My sister met me at the airport in New York. She was crying, and she instinctively ran into my arms. I hugged her back. Alone in that airport, we seemed to have nothing left but each other, and in our isolation and grief, we held onto each other like we hadn't done in years. It felt like a relief to see her.

"How is dad?" I asked her finally, with some trepidation.

"The same," she answered. "They don't think he's going to change much."

"Well, there is always hope," I said, trying to life both of our spirits. She looked at me and smiled faintly. "He's always had a lot of faith. Maybe God will work a miracle for him."

"I hope so," she said, wiping her face. "I would hate to lose him, like we lost mom."

"Has he said anything about me?" I asked her, hopefully.

"He asked me where you were; I think he forgot you moved to Phoenix."

"At least he's thinking of me; that's a start. How about you?"

"It's hard," she said, "Seeing him like that. He was always so strong. It's scary."

"I know," I said. Even though I did not know.

We drove back to my sister's house, and I put my things in my nephew's room, where I would be staying. Steve had a picture of my father on his bureau, standing with his arm around him, smiling, at his confirmation. He looked so proud of his grandson. I sat on the edge of the bed, looking at it for a while. There was a bible on the bureau, and a chess set. Those tokens brought back powerful memories.

When I went into the kitchen, my sister was sitting at the table, crying. I sat down next to her.

"You're not going to fight with him, are you?" She asked me.

"No, I'm not going to fight with him," I said, "I'm thinking of just asking him if he wants to play a game of chess. Do you think he can play?"

"I don't know. He just lays there, staring at you. He looks empty."

"It's the stroke," I said. "That's what that is. Maybe if he could do something, anything, it would give him a little life. When can we go see him?"

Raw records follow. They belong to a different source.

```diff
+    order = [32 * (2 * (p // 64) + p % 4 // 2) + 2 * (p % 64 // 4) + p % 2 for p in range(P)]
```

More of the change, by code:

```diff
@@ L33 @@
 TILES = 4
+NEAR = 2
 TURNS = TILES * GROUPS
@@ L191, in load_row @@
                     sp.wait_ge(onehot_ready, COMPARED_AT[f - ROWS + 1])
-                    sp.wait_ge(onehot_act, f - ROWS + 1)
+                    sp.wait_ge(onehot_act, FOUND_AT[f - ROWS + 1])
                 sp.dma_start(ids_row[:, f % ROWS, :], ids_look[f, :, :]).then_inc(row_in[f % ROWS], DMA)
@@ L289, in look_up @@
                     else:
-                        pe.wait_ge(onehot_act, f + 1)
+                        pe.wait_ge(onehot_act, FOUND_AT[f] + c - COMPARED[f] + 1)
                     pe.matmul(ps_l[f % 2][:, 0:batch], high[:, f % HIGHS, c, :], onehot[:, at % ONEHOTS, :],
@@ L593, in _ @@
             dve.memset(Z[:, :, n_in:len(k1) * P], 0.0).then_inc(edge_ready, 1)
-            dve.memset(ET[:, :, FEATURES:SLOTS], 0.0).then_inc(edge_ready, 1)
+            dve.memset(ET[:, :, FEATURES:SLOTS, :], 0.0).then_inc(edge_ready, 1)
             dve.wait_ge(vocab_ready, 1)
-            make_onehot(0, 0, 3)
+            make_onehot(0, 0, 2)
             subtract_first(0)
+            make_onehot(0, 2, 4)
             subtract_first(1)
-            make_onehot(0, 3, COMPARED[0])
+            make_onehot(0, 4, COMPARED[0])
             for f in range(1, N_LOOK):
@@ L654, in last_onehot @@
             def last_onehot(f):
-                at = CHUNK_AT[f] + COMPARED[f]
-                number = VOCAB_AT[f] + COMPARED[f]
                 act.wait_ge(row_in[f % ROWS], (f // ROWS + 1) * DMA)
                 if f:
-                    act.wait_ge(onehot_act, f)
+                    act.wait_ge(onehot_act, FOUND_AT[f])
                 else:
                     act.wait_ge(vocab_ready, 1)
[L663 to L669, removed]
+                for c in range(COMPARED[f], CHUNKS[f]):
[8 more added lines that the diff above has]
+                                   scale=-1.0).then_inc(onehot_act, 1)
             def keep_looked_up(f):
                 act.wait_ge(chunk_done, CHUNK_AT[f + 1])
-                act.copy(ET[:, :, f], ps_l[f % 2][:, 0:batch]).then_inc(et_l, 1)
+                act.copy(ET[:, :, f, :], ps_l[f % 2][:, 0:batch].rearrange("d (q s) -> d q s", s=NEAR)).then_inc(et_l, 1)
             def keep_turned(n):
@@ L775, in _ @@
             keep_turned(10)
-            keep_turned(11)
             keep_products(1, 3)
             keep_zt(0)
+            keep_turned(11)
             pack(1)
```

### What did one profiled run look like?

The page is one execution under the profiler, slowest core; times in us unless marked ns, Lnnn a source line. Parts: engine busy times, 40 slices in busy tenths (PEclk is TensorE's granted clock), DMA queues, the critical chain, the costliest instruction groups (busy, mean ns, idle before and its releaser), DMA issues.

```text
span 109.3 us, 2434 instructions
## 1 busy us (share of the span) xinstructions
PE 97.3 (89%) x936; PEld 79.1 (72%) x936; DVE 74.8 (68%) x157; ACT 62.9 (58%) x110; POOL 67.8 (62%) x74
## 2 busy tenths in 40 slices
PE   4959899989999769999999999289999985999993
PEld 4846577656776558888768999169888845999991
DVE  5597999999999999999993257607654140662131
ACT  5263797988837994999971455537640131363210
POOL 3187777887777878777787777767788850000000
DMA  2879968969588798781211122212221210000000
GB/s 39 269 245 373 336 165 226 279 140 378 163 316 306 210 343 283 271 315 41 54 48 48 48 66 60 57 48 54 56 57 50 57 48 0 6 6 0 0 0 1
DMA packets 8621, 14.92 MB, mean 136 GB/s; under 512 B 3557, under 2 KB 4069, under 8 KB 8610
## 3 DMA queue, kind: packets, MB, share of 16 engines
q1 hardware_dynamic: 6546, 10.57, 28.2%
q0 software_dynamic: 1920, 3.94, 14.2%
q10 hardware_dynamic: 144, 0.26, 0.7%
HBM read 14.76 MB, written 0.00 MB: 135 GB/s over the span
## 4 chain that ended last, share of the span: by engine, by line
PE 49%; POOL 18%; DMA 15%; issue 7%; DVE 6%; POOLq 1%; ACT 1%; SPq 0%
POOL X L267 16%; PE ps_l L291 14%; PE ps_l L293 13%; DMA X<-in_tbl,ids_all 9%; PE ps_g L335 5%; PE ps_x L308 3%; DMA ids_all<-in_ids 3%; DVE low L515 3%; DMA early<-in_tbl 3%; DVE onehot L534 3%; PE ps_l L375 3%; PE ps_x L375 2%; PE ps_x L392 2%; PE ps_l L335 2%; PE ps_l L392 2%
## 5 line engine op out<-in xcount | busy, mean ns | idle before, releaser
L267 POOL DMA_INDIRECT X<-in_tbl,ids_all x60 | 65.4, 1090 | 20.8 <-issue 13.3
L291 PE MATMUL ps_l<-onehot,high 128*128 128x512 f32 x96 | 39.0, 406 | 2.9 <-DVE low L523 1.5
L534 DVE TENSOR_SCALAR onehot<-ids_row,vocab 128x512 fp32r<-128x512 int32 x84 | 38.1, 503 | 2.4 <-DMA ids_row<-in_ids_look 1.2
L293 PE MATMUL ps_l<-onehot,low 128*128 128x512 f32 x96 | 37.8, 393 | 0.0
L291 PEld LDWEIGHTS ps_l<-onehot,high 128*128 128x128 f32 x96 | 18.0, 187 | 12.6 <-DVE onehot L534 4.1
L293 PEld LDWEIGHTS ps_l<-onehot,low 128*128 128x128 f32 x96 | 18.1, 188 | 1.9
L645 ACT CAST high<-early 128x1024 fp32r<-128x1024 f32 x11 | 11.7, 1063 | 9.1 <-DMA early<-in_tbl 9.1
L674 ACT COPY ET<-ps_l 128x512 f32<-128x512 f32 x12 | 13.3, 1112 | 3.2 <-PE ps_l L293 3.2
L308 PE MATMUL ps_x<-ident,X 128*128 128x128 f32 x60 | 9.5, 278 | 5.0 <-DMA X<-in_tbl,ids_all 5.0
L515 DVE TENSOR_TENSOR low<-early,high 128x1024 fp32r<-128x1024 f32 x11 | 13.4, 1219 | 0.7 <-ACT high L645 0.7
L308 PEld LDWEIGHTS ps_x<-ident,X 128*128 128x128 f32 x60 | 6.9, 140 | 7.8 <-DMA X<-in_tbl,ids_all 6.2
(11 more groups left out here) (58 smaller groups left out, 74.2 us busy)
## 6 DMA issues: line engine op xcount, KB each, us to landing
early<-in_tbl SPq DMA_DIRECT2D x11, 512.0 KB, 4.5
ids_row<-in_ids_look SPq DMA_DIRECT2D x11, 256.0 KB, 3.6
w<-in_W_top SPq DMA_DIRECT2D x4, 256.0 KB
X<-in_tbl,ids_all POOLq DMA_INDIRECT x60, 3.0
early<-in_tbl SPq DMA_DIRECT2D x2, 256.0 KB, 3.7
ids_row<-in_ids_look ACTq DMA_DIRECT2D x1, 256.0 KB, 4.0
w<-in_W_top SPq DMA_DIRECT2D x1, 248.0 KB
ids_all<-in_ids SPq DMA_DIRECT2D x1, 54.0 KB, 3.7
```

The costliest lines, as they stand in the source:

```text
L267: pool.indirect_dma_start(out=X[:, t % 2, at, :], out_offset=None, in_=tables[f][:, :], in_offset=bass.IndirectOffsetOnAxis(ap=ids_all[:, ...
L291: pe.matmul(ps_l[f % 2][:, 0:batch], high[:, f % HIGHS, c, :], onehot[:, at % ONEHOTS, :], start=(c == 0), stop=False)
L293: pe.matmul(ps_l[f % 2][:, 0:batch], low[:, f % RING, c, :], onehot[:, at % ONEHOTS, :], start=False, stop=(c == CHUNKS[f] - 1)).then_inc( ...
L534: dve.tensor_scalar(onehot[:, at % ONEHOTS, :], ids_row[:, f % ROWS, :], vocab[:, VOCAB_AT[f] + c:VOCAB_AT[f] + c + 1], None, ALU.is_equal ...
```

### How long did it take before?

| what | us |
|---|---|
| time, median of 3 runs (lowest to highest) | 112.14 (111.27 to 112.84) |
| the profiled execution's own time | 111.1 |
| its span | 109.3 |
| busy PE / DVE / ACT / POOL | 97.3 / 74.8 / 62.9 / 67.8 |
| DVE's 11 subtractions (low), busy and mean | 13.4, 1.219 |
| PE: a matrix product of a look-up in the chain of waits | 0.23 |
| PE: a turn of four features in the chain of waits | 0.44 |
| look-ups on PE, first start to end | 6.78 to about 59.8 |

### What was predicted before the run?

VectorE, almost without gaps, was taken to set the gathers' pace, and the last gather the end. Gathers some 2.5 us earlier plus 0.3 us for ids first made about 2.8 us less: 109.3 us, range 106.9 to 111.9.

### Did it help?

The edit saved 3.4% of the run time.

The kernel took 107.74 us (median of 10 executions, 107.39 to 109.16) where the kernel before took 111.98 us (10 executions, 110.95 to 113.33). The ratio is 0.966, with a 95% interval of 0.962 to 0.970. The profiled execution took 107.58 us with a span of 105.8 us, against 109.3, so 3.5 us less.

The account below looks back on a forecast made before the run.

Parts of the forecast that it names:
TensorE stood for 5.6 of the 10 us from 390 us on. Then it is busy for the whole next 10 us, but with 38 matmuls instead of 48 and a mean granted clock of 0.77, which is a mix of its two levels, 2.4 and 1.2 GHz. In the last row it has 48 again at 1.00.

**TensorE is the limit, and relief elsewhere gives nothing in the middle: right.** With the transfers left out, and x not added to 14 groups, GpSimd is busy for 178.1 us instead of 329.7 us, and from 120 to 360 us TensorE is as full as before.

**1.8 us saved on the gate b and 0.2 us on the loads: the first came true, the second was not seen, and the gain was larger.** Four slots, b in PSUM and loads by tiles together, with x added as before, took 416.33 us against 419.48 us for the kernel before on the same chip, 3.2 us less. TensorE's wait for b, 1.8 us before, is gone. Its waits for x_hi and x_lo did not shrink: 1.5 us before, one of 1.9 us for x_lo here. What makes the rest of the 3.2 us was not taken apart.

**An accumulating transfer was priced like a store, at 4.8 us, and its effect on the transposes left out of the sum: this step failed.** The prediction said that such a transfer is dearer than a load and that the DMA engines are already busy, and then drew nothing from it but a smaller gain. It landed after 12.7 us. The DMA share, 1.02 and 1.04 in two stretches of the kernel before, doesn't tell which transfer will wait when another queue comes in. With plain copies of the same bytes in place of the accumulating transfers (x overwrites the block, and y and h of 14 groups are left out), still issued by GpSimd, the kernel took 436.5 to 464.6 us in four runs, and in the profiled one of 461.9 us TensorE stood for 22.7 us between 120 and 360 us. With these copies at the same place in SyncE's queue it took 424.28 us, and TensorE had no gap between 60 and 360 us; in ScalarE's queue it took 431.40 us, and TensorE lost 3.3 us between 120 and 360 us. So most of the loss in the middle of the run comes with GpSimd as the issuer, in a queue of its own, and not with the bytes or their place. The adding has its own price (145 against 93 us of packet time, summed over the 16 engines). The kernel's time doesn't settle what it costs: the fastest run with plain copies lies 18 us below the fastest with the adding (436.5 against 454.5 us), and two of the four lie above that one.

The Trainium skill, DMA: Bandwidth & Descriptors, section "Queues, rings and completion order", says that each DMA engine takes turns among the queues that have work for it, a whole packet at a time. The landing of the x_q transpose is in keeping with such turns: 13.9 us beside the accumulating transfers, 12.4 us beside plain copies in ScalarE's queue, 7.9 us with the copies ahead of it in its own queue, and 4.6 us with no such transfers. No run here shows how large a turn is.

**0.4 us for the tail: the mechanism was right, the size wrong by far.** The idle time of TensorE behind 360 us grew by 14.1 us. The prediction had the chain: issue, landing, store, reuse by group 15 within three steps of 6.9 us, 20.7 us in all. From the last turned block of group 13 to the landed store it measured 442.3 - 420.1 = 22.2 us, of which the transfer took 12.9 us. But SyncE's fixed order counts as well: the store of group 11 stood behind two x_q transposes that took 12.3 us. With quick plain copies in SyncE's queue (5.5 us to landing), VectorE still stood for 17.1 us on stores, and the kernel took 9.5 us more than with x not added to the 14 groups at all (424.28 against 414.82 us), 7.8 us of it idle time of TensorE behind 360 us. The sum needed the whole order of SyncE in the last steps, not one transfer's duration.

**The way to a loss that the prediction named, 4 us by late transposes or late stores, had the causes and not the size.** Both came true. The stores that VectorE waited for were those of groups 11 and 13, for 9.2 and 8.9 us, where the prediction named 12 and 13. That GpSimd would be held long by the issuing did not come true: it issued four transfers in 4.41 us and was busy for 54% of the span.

"We can go tonight, if you want. Till eight o'clock."

"OK then," I said.

So after dinner we went to go see him. My brother in law stayed home, with the kids, and I just went with Sue. I brought along that chess set, just in case. As we went through the hospital, up to the room, I tried to think of what I was going to say, but I couldn't think of anything. All the years we had spent arguing seemed to tower over me. We had kept ourselves from each other, backed each other into a corner, and now, if we didn't pull ourselves back from the brink, everything that we had once had would be lost.

When I saw him lying in that bed, my heart fell. His right side was paralyzed, so he could only move his left arm and leg. His face looked half frozen. He looked up at me with his one eye, desperate, as if saying; 'what happened to me?' I thought to myself, is this all we had left?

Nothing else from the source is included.